Notice what Tukaram does. He takes Dnyaneshwar's catalogue and extends it. Four Vedas, six Shastras, eighteen Puranas, and now the saints themselves. The testimony is unanimous. Every source, from the most ancient text to the living poet standing in front of you, says the same thing.

But Tukaram adds something Dnyaneshwar only implies. He says he is playing in the world, uncontaminated by it. The one who has heard the singing does not leave the world. He plays in it. He is no longer burdened by scripture because he has tasted its essence. He can set the books down because the books have done their work.

Namdev arrived from the opposite direction entirely. Born a tailor's son in Pandharpur, a man who spent his whole life within sight of Vitthal's temple, Namdev never needed the scriptures to find God. God was the companion standing next to him. When he looked at a wall, he saw Vitthal. When he looked at a dog eating from his plate, he saw Vitthal. The scriptures were true not because they said Hari was everywhere, but because everywhere Namdev looked, he saw Hari. The scripture confirmed what his eyes already knew.
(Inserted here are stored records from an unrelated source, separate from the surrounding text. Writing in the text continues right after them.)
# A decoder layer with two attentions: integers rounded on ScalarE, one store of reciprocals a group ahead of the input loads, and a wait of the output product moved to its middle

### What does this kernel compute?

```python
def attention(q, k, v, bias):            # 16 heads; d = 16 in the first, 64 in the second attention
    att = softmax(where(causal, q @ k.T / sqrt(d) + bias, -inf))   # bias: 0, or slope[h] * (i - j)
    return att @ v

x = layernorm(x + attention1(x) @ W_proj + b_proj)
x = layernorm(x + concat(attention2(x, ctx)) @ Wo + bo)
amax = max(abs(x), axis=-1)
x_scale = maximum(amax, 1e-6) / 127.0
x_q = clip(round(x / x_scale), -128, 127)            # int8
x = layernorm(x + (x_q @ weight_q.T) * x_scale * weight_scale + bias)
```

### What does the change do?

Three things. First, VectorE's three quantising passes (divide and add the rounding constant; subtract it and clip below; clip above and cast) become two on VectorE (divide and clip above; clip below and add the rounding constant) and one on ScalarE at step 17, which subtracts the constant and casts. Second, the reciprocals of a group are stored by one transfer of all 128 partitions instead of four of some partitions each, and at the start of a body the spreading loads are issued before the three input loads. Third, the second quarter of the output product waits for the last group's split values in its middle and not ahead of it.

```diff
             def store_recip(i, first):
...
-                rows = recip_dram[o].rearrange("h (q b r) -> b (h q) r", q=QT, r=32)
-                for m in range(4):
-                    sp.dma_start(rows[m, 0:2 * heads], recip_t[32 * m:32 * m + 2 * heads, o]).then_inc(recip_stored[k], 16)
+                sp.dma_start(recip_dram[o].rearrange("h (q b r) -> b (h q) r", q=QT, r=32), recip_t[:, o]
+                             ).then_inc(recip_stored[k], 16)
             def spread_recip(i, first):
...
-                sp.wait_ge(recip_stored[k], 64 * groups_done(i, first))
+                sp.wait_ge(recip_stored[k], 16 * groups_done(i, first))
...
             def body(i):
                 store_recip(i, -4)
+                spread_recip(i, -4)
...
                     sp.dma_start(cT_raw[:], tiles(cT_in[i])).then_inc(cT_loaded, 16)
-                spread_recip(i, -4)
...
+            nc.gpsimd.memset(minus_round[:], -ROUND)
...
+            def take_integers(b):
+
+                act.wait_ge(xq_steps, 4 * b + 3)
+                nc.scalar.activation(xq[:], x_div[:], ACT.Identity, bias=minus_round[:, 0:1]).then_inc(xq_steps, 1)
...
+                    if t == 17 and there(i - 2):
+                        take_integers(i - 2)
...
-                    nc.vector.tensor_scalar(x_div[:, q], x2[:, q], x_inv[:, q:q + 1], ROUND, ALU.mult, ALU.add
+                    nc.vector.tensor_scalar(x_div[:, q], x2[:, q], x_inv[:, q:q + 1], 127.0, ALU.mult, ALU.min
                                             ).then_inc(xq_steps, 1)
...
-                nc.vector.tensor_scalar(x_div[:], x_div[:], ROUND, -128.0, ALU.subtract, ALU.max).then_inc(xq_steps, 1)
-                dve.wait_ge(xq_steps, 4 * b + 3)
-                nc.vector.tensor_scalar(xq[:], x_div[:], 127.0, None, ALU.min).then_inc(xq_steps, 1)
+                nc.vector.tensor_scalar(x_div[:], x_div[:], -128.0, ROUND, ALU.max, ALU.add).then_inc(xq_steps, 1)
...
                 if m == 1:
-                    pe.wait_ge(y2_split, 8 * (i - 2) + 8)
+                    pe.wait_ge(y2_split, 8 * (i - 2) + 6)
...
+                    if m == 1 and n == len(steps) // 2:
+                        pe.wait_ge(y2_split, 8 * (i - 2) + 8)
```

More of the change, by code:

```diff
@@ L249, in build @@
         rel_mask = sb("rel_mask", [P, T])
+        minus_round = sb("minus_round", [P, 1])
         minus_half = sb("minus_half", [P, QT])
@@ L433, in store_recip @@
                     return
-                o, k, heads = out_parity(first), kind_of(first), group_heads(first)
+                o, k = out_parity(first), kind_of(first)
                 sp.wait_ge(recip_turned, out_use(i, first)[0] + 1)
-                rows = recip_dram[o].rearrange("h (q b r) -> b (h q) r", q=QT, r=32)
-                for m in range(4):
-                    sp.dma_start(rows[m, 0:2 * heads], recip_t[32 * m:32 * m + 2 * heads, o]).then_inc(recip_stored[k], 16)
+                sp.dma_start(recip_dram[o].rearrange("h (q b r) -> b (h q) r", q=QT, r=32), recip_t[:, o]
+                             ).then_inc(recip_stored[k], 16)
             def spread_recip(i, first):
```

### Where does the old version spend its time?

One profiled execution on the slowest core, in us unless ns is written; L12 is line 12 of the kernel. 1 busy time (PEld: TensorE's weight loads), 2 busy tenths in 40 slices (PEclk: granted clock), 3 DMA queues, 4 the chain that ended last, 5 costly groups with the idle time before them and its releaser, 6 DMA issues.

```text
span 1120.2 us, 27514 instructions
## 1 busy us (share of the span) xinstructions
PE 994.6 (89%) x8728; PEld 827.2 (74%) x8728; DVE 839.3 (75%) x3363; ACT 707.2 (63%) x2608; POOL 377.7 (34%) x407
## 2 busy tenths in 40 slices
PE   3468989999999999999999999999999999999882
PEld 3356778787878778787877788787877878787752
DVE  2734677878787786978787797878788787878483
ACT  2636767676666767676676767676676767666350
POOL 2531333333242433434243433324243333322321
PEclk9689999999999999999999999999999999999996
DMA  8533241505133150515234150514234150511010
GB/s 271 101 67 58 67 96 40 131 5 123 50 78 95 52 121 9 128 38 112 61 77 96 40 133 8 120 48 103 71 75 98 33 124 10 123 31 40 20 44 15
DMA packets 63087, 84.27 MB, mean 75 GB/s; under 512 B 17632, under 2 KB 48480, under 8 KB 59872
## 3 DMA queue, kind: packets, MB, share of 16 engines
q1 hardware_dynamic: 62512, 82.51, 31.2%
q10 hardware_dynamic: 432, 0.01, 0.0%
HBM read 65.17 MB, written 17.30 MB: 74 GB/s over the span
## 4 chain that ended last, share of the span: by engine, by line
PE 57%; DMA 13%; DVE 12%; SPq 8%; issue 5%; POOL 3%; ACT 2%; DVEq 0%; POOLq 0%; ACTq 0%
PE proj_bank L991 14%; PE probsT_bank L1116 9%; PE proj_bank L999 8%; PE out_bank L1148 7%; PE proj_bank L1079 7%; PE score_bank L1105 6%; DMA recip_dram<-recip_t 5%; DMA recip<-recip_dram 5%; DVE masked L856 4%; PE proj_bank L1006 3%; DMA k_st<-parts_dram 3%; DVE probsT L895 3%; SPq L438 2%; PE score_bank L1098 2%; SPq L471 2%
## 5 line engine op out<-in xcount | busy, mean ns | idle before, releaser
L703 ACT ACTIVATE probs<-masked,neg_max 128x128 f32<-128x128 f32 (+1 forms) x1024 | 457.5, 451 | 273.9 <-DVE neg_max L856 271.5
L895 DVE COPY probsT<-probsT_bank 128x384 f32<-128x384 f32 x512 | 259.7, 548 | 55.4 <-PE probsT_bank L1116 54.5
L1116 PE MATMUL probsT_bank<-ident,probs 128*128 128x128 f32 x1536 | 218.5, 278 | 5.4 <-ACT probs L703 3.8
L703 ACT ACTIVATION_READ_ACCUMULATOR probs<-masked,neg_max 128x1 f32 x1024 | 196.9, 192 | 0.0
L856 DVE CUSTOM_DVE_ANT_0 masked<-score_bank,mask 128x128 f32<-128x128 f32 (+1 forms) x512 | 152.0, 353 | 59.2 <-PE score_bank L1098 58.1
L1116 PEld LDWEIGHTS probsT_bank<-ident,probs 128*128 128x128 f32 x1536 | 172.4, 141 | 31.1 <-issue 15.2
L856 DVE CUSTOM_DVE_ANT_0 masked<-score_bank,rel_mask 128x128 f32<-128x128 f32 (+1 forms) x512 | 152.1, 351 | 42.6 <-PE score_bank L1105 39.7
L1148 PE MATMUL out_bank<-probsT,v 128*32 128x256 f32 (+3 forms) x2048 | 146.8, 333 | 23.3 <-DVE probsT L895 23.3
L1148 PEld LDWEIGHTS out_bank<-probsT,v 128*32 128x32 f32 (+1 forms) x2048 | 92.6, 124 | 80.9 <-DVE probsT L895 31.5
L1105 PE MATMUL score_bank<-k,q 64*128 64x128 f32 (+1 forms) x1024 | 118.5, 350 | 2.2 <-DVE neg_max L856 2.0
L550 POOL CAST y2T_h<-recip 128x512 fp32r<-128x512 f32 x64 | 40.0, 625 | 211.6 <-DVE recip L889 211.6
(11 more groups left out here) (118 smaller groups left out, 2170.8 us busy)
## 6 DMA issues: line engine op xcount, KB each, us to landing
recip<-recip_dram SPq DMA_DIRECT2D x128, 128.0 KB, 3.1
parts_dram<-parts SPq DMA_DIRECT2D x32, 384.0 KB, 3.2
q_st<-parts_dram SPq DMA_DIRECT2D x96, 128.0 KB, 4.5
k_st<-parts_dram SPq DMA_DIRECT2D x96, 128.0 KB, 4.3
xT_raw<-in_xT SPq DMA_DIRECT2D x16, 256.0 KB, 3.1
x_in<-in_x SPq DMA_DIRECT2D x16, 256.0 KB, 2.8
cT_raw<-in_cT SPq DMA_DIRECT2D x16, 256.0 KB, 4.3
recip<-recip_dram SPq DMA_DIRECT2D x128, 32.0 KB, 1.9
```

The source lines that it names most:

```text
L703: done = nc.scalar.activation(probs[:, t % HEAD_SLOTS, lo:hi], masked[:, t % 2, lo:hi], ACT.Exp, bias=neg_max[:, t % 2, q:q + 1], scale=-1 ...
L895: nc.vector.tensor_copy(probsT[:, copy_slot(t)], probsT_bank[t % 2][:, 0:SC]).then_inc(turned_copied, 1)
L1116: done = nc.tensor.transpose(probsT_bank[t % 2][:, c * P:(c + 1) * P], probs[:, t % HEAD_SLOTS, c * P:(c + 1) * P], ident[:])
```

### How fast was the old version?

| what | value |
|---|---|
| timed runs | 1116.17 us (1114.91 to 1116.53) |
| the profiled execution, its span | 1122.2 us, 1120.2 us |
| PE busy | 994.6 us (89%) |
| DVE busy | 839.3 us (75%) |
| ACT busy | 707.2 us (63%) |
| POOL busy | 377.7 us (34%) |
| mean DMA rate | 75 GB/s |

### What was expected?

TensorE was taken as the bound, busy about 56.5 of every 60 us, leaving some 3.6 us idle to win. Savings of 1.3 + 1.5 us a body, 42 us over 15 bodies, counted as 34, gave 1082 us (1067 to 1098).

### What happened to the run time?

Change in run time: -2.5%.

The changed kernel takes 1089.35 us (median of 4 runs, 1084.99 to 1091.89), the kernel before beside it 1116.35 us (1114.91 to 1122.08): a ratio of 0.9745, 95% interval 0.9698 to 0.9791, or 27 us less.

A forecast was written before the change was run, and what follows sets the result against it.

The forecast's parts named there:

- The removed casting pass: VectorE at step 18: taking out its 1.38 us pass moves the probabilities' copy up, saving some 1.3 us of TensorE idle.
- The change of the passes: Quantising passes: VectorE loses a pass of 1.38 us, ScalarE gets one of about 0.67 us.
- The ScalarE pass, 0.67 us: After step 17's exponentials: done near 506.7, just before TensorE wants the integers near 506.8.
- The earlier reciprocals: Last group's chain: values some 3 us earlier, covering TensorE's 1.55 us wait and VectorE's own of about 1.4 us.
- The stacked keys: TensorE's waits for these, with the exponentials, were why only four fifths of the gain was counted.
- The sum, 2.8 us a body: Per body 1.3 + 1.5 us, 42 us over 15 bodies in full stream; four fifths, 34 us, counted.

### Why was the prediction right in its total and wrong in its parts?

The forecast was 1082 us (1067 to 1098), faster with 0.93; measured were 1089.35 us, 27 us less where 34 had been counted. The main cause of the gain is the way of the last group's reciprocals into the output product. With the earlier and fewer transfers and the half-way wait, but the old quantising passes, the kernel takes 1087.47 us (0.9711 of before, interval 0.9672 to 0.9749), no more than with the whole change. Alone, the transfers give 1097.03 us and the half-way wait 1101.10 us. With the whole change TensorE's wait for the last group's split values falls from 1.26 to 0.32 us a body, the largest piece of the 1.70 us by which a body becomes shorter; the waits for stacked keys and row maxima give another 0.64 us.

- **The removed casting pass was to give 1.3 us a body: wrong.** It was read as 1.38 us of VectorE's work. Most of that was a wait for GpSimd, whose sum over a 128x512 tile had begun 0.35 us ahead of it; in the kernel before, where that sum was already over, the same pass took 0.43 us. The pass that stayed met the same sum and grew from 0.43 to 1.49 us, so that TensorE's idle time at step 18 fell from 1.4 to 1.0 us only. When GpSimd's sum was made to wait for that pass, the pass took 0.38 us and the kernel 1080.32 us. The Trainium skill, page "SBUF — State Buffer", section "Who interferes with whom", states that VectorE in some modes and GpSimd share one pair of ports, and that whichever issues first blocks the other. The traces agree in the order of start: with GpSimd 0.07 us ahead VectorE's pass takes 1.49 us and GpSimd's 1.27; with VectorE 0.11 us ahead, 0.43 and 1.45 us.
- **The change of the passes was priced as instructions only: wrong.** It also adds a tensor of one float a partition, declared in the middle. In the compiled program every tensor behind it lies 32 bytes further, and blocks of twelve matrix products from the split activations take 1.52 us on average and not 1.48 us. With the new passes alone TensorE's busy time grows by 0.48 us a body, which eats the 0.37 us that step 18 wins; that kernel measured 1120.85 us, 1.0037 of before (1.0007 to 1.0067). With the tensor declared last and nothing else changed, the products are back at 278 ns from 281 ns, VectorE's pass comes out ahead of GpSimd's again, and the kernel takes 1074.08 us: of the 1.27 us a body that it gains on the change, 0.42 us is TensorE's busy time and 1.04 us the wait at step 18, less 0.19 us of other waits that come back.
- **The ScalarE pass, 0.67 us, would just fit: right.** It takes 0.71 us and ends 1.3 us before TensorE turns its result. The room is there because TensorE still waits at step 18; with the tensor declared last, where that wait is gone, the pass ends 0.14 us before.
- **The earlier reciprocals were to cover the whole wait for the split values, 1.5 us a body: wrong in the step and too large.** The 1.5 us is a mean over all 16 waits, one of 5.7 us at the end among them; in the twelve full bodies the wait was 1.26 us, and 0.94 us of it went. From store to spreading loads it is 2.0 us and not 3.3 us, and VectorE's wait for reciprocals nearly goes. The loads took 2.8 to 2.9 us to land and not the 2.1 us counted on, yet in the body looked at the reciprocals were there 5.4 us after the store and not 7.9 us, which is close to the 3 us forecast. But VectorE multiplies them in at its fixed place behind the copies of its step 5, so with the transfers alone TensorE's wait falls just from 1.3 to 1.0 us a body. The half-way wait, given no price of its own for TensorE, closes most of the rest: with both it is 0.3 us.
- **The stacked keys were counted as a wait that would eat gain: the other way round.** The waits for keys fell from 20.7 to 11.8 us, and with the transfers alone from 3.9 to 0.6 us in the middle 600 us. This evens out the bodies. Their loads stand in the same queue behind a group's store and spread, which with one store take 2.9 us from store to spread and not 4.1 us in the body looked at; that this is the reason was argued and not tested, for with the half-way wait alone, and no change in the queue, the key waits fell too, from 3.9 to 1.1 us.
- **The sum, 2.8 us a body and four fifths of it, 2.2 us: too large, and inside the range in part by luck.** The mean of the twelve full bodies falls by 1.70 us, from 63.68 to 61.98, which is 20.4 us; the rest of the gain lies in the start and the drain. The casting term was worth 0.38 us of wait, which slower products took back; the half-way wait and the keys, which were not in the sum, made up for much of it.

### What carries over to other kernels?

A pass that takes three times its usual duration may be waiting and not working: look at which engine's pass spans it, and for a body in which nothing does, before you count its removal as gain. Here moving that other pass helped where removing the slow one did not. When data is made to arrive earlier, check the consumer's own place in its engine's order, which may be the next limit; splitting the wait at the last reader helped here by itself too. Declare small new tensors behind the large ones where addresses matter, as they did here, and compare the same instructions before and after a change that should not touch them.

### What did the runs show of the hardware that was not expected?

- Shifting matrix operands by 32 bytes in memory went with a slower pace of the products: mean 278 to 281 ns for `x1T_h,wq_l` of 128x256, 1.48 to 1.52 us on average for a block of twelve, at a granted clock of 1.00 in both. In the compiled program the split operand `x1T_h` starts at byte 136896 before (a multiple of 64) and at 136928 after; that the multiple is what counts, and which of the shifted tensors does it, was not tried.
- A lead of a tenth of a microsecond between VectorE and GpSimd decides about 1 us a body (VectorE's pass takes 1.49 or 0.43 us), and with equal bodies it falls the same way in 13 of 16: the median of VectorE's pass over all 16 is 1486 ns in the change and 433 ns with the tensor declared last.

Eknath, the scholar-saint of Paithan, brought a different precision. He was deeply learned. He edited the Jnaneshwari itself, restoring corrupted manuscripts, preserving Dnyaneshwar's text for future generations. His hands were stained with ink from years of careful copying. And yet his own teaching was relentlessly simple: wherever one looks, one should see God. Not as a metaphor. As a perception. The learning was the preparation. The seeing was the point.

Three saints, three temperaments. Tukaram distilled the scriptures to a single sentence. Namdev bypassed them entirely. Eknath studied them with the care of a jeweler and then set them down. All three heard the same singing.
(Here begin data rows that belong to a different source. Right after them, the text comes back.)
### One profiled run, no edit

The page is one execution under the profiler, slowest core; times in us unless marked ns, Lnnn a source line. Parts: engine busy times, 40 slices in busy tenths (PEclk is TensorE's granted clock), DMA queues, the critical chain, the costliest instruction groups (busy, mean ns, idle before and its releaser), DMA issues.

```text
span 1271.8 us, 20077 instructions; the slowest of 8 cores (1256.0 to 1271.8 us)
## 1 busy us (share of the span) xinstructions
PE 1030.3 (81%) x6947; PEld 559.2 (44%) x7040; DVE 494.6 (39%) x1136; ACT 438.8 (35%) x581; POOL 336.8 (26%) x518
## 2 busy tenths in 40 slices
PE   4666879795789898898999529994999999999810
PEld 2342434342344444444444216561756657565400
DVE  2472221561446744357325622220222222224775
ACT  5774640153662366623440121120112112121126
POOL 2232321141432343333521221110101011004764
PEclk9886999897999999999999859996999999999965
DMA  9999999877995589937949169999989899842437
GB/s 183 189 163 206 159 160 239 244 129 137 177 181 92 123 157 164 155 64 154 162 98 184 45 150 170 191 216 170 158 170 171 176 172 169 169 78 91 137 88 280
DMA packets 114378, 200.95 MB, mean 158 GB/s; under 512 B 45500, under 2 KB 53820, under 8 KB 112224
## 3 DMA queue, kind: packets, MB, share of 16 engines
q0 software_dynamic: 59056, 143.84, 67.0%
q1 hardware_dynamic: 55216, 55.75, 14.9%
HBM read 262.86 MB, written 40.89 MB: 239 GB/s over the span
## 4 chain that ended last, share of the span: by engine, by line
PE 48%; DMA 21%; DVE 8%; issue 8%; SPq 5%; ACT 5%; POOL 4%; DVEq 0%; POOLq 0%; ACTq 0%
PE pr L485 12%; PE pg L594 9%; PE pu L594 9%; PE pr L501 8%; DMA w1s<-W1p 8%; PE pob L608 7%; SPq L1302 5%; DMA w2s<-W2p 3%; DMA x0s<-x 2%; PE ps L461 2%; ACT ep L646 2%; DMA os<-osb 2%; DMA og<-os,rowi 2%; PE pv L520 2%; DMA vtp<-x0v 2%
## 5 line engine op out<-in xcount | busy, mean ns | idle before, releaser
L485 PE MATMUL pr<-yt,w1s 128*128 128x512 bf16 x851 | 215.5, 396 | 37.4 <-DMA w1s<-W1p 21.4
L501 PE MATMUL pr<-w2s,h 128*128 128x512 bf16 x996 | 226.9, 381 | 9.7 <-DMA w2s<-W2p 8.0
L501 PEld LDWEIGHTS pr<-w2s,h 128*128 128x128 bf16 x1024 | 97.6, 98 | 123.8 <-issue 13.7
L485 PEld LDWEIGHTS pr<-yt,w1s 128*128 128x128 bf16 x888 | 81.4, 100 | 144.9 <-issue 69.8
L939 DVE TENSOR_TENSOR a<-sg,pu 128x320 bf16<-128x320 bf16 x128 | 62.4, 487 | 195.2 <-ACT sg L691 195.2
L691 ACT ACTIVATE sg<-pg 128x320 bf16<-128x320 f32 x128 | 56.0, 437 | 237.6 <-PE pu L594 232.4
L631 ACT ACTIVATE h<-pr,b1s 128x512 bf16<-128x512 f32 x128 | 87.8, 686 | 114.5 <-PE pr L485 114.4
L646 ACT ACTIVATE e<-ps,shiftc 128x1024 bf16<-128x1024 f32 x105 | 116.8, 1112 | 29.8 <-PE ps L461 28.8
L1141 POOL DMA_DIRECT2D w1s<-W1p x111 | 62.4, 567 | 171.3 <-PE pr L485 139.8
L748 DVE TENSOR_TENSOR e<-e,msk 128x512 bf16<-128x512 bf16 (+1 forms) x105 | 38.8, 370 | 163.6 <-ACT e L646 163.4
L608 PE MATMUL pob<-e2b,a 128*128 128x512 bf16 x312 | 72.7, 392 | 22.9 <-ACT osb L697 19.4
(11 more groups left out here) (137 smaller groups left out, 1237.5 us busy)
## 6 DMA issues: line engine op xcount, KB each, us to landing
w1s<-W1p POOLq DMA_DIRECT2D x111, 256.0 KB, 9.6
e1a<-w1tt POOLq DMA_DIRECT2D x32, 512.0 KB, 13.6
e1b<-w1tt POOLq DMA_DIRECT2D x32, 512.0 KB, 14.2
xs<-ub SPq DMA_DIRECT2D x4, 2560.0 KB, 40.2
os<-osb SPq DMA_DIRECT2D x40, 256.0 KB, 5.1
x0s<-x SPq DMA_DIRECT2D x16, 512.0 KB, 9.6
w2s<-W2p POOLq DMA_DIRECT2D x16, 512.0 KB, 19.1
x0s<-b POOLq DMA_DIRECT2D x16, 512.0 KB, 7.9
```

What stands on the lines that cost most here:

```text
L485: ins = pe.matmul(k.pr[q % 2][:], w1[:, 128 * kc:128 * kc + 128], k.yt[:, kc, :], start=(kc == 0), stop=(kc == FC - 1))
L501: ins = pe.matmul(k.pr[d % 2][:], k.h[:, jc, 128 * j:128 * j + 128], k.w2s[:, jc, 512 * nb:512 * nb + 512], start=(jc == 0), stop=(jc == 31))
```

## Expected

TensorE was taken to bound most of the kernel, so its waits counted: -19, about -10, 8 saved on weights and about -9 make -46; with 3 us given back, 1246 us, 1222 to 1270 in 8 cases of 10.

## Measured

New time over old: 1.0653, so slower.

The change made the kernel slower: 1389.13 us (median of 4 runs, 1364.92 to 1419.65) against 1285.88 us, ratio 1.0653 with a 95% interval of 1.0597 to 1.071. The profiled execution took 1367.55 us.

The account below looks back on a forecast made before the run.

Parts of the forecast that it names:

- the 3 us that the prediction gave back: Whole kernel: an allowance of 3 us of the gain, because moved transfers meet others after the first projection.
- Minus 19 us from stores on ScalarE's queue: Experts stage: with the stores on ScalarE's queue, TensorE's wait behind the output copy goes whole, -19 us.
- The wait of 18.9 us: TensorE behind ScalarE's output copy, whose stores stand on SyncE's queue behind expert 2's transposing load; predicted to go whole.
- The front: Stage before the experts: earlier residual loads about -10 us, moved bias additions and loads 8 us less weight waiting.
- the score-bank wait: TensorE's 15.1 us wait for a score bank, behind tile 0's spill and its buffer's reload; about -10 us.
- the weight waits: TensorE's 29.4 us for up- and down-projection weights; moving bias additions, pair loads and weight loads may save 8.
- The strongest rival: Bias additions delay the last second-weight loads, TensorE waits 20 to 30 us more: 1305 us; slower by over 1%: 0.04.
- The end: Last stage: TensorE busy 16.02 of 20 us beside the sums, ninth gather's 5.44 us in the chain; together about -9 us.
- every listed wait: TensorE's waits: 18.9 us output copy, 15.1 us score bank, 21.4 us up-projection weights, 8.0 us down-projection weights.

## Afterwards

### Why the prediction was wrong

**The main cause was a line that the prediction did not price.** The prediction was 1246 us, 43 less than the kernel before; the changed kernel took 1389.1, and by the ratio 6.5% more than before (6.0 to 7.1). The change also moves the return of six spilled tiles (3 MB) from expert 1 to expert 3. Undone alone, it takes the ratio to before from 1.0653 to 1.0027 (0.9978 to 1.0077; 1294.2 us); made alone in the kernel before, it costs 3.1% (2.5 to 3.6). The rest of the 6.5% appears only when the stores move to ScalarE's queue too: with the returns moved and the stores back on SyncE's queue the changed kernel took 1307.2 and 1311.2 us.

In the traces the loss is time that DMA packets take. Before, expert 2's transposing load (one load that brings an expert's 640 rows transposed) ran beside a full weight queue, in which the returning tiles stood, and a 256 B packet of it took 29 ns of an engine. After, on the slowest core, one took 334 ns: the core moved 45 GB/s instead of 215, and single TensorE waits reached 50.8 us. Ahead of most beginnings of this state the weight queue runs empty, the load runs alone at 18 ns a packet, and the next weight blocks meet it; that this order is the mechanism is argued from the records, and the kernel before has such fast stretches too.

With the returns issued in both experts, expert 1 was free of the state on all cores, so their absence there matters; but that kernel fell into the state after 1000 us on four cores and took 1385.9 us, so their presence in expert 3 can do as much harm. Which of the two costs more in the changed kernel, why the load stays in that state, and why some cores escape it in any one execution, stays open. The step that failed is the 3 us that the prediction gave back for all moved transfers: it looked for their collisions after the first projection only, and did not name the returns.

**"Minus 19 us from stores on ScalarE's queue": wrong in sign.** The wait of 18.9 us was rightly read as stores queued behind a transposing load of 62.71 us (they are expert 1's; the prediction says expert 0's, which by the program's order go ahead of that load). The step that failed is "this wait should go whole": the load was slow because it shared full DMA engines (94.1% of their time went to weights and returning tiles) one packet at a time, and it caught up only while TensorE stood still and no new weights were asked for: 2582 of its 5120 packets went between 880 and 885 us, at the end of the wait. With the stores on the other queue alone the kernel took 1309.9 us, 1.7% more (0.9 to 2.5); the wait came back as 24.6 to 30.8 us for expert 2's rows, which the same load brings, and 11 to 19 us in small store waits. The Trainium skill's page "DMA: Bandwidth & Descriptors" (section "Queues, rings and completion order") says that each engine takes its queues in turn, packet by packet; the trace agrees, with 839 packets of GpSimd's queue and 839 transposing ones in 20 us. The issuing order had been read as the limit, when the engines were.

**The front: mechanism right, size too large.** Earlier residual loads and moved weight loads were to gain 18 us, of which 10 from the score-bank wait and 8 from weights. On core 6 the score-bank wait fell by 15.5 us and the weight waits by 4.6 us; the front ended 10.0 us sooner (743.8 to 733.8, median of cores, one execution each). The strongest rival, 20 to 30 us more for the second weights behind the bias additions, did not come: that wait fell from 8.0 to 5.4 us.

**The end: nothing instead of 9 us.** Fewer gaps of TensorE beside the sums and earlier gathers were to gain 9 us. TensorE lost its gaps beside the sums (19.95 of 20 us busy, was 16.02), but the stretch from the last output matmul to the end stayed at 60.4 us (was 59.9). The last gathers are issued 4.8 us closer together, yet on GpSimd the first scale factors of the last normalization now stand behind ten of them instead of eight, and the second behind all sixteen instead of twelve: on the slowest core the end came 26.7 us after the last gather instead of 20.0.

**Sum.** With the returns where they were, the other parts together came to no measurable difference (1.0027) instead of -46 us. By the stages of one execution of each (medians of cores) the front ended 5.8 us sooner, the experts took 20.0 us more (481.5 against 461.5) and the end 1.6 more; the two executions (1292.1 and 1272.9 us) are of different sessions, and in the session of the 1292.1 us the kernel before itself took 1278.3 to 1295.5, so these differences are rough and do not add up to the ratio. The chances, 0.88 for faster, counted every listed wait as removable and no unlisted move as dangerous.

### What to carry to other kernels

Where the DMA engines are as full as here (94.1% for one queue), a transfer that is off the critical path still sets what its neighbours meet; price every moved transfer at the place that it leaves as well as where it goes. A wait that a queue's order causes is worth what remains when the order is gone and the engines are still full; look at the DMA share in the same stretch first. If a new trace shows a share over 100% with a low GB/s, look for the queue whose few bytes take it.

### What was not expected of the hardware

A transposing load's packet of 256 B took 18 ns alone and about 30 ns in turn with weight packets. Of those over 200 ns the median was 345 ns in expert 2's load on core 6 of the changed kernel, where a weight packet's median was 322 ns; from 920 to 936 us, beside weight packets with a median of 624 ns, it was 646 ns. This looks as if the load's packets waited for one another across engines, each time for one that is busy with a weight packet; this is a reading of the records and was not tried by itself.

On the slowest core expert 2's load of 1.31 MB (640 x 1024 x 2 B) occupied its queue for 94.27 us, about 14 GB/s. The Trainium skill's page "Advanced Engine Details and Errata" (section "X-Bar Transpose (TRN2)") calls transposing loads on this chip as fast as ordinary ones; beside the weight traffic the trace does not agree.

And this is the comfort of verse 1. You do not have to choose between their paths. Dnyaneshwar walked both the scholar's road and the devotee's road. His Jnaneshwari is a masterwork of philosophical commentary. His Haripath is pure singing. The same man wrote both. He saw no contradiction. Because the singing and the studying were never different activities. They were two depths of the same listening. The scholar who hears the singing in the text and the devotee who has never opened the text but sings the Name with her whole heart are both responding to the same call. Hari is calling. All the scriptures are just His voice, scattered across a thousand pages, waiting to be recognized as one voice.

The Refrain

हरि मुखें म्हणा हरि मुखें म्हणा | पुण्याची गणना कोण करी

Say Hari with your mouth, say Hari with your mouth; who can count the merit of this?